Research Engineer, Trust & Safety
San Francisco, CA, USA
Posted on Thursday, October 12, 2023
We are looking for research engineers to help build safety and oversight mechanisms for our AI systems. As a trust and safety research engineer, you will work to train models which detect harmful behaviors and help ensure user well-being. You will apply your technical skills to uphold our principles of safety, transparency, and oversight while enforcing our terms of service and acceptable use policies.
Anthropic is an AI safety and research company that’s working to build reliable, interpretable, and steerable AI systems. We want AI to be safe and beneficial for our customers and for society as a whole. Our interdisciplinary team has experience across ML, physics, policy, business and product.
- Build machine learning models to detect unwanted or anomalous behaviors from users and API partners, and integrate them into our production system
- Improve our automated detection and enforcement systems as needed
- Analyze user reports of inappropriate accounts and build machine learning models to detect similar instances proactively
- Surface abuse patterns to our research teams to harden models at the training stage
You may be a good fit if you:
- Have 4+ years of experience in a data scientist, research scientist, or research/ML engineering position, preferably with a focus on trust and safety.
- Have proficiency in SQL, Python, and data analysis/data mining tools.
- Have proficiency in building trust and safety AI/ML systems, such as behavioral classifiers or anomaly detection.
- Have strong communication skills and ability to explain complex technical concepts to non-technical stakeholders.
- Care about the societal impacts and long-term implications of your work.

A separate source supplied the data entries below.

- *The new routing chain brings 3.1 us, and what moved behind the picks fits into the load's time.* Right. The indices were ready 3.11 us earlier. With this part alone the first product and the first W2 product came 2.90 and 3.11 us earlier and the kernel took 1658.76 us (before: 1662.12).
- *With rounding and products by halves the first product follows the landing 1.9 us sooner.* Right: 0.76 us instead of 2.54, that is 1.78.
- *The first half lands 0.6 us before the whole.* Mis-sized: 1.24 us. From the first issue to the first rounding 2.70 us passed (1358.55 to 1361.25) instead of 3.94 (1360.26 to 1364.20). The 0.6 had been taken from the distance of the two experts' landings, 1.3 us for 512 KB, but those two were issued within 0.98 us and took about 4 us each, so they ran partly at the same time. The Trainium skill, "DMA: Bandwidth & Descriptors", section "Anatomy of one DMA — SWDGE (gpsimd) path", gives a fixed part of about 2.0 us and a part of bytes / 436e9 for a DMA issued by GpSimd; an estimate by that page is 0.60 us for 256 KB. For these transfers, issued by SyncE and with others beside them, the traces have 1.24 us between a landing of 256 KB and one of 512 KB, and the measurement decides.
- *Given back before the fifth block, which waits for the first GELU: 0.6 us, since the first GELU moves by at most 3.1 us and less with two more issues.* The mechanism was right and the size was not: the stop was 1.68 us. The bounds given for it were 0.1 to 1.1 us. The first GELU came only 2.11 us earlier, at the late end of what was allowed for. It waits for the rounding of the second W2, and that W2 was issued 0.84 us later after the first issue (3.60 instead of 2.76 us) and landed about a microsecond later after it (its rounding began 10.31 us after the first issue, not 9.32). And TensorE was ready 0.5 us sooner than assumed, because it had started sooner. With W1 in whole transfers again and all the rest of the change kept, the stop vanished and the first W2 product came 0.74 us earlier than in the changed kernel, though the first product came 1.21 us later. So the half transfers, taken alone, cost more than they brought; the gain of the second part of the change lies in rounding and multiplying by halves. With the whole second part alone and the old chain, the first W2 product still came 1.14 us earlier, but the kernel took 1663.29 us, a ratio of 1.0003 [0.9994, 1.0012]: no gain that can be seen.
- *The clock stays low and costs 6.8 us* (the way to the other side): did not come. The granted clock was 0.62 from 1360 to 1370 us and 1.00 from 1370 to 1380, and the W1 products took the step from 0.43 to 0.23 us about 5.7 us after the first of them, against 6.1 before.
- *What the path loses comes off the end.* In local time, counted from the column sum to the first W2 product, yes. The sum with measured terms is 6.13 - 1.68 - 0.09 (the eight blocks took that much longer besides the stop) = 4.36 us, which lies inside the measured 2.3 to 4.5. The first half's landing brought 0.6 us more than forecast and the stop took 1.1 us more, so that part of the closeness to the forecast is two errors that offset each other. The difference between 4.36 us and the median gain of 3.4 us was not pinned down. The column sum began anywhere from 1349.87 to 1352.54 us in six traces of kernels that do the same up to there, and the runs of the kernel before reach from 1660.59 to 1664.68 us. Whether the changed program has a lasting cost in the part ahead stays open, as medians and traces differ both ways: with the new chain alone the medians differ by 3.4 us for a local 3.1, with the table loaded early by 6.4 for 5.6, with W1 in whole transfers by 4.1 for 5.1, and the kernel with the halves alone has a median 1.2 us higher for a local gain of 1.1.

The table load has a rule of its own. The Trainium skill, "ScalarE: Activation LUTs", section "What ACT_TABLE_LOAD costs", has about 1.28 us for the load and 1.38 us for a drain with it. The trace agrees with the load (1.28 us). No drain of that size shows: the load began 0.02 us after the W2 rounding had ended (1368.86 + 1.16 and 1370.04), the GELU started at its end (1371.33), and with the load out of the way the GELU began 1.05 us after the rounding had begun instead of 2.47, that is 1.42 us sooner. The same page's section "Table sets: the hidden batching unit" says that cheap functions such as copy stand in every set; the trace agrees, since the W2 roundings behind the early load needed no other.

Strong candidates may also:
- Have experience with machine learning frameworks like Scikit-Learn, Tensorflow, or Pytorch
- Have experience with full stack engineering to build internal tooling
- Have experience with high performance, large-scale ML systems
- Have experience with language modeling with transformers
- Have experience with reinforcement learning
- Have experience with large-scale ETL
- Anthropic has a collaborative engineering culture and provides competitive compensation. The expected salary range for this position is $300k - $450k USD.
Hybrid policy & visa sponsorship: Currently, we expect all staff to be in our office at least 25% of the time. We do sponsor visas! However, we aren't able to successfully sponsor visas for every role and every candidate; operations roles are especially difficult to support. But if we make you an offer, we will make every effort to get you into the United States or United Kingdom, and we retain an immigration lawyer to help with this.